Suppose the contrary and the minimum is achieved for some $S$ such that $\mathbb{P}(S\notin \{m,m+1\})>0$. Then there exists either $i\le m-1$ such that $\mathbb{P}(S=i)>0$, or $j\ge m+2$ such that $\mathbb{P}(S=j)>0$. Because of symmetry, it suffices only to study the first case.

Indeed, assume that there is an $i\le m-1$ such that $\mathbb{P}(S=i)>0$. We shall show that the variance of $S$ can be made strictly smaller. Since $\mathbb{E}S>m$, there must be an integer $j\ge m+1$ such that $\mathbb{P}(S=j)>0$. Let $ϵ=min(\mathbb{P}(S=i),\mathbb{P}(S=j))>0$. Note also that $\mathbb{P}(S=m)<1$. Take a very small $\delta >0$ and create a new variable $S^{\prime }$ by changing the probabilities only at three points: $i,m,j$ by setting
$$\begin{array}{rl}\mathbb{P}(S^{\prime }=i)& =\mathbb{P}(S=i)-x,\\ \mathbb{P}(S^{\prime }=m)& =\mathbb{P}(S=m)+\delta ,\\ \mathbb{P}(S^{\prime }=j)& =\mathbb{P}(S=j)-y.\end{array}$$
To ensure that the probabilities sum up to $1$ and to keep $\mathbb{E}S=\mathbb{E}{S}^{\prime }$ unchanged, we need
$$\begin{array}{rl}-x+\delta -y& =0,\\ -ix+m\delta -jy& =0.\end{array}$$
Solving for $x$ and $y$ gives
$$x=\delta \frac{j-m}{j-i}>0,x=\delta \frac{m-i}{j-i}>0$$
which is possible as long as $\delta$ is small enough.
However, with this change, the variance of $S$ will decrease:
$$\begin{array}{rl}\text{Var}(S^{\prime })-\text{Var}(S)& =\mathbb{E}(S^{\prime 2})-\mathbb{E}(S^2)=–i^{2}x+m^2\delta -j^{2}y=-(j–m)(m–i)\delta <0\end{array}$$
so $\text{Var}(S^{\prime })<\text{Var}(S)$ contradicting the assumption that $S$ has the smallest variance. By the same argument, we can show that if $\mathbb{P}(S=j)>0$ for some $j\ge m+2$, then $S$ does not have the smallest variance.
(b) Now let us show how this minimum can be achieved.

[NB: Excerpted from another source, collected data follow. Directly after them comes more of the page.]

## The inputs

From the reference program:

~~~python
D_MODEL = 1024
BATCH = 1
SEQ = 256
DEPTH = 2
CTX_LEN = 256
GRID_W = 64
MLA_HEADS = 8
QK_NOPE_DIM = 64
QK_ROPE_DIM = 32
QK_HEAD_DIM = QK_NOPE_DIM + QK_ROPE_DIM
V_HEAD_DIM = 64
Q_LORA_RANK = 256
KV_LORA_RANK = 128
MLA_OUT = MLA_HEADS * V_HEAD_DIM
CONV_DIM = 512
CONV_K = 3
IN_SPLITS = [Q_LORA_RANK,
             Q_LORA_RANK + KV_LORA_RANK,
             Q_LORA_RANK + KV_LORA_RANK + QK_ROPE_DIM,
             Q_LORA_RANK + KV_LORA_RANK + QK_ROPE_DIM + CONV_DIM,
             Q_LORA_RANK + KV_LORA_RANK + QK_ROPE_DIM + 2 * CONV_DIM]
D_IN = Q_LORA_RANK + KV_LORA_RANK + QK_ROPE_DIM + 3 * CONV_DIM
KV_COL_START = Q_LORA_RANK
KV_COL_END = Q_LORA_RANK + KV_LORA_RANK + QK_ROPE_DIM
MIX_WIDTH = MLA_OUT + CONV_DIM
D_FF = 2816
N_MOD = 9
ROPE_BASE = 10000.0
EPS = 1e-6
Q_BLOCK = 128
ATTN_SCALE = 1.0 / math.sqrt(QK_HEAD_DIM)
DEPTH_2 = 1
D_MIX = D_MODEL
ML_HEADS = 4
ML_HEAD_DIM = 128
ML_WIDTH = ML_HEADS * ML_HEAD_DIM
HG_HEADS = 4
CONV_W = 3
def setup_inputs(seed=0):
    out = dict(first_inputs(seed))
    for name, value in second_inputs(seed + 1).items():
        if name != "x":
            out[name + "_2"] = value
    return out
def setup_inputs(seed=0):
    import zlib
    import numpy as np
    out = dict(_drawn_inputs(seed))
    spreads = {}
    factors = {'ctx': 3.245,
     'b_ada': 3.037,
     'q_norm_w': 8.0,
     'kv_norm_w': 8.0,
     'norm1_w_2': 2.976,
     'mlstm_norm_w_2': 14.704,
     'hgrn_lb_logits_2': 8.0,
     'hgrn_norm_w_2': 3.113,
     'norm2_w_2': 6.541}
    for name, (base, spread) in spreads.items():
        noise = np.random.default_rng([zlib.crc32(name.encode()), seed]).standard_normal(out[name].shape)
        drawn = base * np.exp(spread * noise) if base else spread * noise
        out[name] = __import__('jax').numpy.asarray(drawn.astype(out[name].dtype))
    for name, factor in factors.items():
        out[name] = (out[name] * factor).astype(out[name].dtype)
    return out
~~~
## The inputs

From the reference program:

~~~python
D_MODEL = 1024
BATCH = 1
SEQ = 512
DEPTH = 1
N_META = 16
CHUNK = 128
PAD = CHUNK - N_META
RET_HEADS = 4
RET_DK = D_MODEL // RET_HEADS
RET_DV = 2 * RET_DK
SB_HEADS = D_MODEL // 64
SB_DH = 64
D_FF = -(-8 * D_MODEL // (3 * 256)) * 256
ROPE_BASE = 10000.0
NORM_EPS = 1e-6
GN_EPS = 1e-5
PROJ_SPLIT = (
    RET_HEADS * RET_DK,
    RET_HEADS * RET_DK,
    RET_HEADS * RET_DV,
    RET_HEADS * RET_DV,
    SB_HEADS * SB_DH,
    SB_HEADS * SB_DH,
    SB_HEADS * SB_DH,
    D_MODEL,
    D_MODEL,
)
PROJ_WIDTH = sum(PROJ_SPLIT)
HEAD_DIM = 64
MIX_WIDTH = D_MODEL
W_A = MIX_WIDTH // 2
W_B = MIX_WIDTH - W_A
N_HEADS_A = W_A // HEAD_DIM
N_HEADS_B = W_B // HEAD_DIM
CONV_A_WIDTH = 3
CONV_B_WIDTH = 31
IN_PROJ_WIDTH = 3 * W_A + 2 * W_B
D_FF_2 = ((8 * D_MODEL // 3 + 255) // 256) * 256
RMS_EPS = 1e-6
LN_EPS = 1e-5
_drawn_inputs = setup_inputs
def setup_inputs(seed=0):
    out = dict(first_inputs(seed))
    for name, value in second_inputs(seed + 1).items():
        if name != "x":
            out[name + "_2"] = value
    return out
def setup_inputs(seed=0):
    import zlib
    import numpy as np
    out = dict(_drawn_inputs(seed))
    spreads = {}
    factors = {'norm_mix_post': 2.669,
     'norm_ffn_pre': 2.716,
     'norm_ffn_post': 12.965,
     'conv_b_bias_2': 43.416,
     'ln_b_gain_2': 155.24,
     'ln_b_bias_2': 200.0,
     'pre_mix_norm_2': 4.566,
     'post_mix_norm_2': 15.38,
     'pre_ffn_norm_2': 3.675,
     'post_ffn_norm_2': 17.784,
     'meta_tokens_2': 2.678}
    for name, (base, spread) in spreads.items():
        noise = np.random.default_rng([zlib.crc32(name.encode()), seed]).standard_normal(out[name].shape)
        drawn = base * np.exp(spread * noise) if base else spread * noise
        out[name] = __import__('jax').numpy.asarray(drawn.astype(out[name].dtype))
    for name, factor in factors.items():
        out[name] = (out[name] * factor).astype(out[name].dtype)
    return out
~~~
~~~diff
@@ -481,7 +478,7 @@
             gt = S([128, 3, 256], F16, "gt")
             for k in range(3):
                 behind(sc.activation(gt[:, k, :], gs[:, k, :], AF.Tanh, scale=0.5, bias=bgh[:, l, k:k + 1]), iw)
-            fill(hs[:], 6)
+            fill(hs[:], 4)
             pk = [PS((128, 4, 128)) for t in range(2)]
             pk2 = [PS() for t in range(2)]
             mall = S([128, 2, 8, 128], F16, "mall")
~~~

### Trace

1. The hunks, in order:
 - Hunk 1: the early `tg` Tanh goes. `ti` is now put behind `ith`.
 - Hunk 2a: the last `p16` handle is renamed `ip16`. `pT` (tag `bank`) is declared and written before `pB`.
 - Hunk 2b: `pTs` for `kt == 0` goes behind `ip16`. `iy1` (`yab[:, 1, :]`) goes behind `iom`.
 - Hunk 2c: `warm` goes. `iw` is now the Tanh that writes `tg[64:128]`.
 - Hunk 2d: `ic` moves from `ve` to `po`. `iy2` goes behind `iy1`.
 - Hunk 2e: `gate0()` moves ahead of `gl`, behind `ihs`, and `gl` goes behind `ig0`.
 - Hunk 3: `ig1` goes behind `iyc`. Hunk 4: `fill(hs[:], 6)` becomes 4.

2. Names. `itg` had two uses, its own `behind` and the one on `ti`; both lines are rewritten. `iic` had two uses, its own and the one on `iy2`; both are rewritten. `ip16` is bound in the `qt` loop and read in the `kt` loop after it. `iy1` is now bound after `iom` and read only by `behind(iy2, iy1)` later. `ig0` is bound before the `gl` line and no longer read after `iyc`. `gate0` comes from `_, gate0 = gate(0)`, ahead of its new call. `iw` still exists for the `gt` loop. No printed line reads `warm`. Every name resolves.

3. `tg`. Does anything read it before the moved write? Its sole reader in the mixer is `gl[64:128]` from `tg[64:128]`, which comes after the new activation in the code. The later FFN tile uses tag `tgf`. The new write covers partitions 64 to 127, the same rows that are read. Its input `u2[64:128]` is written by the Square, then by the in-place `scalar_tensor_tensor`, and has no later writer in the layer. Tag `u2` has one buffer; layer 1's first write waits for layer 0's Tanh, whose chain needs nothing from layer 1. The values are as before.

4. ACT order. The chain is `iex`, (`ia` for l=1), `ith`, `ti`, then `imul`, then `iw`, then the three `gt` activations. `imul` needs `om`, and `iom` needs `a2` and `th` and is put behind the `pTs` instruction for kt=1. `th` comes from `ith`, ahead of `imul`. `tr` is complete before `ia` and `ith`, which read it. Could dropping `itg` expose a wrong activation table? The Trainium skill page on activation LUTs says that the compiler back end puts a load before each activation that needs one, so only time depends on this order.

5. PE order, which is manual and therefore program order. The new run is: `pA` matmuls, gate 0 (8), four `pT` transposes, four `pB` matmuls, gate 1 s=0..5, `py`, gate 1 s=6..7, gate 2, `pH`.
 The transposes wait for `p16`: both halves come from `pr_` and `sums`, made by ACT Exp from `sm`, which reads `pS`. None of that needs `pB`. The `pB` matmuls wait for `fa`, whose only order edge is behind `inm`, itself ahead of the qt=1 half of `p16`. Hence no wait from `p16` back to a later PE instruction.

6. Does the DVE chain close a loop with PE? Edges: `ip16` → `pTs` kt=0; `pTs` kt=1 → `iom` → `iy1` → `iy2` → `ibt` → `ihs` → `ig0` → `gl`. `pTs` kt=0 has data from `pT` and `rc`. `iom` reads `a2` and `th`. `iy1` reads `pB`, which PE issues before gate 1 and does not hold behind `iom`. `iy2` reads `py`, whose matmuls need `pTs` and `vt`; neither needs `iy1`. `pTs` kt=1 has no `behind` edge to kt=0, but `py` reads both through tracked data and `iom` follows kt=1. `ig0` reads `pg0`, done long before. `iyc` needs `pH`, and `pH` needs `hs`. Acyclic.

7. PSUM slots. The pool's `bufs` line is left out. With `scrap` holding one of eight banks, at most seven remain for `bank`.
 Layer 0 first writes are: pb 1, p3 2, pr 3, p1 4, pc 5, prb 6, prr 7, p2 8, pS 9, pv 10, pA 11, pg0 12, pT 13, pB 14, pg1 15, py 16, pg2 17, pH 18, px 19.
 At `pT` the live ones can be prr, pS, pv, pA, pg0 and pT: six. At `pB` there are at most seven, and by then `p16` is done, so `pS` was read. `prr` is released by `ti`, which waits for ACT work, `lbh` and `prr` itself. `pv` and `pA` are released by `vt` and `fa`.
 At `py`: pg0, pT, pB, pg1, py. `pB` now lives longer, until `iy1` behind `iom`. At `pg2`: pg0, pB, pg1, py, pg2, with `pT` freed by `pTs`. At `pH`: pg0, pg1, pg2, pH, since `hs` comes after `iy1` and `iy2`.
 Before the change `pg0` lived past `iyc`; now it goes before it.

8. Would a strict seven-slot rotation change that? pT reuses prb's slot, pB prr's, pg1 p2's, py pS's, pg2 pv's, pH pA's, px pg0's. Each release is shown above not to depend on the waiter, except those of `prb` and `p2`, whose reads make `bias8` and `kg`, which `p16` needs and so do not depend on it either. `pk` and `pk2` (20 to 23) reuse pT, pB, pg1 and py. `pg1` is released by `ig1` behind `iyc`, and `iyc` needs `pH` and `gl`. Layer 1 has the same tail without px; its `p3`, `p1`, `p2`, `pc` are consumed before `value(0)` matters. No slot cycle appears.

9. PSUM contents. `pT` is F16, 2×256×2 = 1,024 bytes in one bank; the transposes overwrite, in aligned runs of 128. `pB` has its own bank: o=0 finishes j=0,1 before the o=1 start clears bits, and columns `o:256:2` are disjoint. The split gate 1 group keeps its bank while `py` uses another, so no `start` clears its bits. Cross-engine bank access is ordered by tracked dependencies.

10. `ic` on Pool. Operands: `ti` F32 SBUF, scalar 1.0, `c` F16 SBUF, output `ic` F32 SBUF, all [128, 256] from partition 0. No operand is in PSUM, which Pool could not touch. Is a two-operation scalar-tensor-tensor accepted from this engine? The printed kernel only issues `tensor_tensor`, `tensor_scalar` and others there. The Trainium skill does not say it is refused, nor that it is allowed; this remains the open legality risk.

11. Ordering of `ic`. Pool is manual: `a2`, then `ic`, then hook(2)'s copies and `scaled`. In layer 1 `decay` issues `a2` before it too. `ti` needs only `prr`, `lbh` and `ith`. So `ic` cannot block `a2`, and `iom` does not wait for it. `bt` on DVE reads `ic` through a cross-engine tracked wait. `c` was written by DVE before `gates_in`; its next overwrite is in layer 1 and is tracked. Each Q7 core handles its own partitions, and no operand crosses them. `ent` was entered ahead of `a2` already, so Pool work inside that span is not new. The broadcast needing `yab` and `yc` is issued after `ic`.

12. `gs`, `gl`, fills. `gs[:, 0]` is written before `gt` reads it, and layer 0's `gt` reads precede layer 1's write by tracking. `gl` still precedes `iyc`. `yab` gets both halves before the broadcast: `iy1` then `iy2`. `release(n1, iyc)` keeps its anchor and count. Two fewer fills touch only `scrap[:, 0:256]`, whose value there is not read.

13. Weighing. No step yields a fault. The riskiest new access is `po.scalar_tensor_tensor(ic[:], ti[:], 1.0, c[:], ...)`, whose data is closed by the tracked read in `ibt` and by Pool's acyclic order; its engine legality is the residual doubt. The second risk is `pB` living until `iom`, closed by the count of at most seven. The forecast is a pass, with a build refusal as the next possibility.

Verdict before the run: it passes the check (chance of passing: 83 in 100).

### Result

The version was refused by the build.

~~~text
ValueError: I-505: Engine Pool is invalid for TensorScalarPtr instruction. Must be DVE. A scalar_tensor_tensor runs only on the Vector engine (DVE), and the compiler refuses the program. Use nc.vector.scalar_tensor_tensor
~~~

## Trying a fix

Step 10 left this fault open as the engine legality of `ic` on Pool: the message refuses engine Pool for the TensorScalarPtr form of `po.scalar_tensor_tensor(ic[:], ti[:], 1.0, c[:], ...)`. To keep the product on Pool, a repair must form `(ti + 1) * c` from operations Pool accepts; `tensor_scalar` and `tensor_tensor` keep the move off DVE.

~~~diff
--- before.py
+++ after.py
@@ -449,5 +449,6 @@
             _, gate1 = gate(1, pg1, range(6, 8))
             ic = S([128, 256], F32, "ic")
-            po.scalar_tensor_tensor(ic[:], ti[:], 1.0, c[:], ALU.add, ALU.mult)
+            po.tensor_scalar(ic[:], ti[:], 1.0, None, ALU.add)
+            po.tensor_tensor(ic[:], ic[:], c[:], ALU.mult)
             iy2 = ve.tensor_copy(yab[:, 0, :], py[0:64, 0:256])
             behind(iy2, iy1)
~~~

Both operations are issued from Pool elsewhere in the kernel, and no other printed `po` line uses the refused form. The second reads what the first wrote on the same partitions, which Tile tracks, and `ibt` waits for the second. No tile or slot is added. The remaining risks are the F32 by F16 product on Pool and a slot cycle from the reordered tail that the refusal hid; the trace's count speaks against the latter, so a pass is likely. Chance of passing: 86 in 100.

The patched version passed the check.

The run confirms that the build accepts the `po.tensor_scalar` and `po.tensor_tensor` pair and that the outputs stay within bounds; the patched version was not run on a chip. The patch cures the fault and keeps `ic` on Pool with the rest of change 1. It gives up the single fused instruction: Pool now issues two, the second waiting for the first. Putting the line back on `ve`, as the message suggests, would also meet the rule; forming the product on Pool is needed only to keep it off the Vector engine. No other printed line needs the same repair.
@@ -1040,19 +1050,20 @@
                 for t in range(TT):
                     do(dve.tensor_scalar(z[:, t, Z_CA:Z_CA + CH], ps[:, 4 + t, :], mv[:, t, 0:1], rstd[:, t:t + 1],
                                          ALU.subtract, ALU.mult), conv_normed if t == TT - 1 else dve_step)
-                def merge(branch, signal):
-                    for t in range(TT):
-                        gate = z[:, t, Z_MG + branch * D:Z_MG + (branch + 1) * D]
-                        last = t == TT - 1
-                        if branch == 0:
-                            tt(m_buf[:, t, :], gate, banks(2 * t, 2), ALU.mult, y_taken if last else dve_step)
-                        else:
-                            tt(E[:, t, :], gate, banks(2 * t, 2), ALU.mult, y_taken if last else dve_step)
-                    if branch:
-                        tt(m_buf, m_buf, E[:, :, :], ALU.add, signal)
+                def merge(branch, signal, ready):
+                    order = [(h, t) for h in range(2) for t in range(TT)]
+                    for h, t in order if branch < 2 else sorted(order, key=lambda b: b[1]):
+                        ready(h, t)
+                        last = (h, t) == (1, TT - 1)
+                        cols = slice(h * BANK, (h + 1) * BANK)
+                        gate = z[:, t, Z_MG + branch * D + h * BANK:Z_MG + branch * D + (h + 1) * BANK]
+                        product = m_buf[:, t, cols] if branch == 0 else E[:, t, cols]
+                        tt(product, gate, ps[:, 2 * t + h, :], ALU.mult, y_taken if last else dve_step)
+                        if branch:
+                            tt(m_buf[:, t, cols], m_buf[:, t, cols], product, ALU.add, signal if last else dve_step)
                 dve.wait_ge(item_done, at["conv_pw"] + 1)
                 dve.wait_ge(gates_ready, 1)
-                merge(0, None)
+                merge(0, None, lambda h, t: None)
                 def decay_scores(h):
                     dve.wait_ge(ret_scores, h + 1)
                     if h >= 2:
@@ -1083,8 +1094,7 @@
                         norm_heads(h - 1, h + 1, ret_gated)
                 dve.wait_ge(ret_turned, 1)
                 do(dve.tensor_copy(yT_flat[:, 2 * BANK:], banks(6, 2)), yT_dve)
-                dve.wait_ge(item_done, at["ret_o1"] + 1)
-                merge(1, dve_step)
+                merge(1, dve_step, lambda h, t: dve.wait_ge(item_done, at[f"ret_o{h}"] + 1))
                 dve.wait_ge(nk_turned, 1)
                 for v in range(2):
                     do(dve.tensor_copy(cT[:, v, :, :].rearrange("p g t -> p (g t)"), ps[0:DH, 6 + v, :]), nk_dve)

Let $C$ be the circumference of a circle centred at the origin, and let $U$ be a point uniformly chosen on $C$. Consider $n$ arcs on $C$, $I_1,I_2,\dots ,I_n$, such that $I_k$ contains all the points located between angles $2\pi (k-1)p$ and $2\pi kp$. Let $X_k=1$ if $I_k$ contains $U$ and set $X_k=0$ otherwise. It is easy to check that $\mathbb{P}(X_k=1)=p$ for all $k=1,2,\dots ,n$.

On the other hand, it is easy to check that $S_n\in \{m,m+1\}$ As a result, $S_n-m$ is a Bernoulli($a$) random variable, resulting in the statement of the claim.

Now let $Y_i=2X_i-1$. Then $T_n=2S_n-n$ and thus by Lemma 1 $\text{Var}(T_n)=4\text{Var}(S_n)$ which has the largest achievable value at $4n^{2}p(1-p)$. By the same token, from Lemma 2, $\text{Var}(T_n)=4\text{Var}(S_n)$ which has the lowest achievable value at $4a(1-a)$ where $a=np-\lfloor np\rfloor$.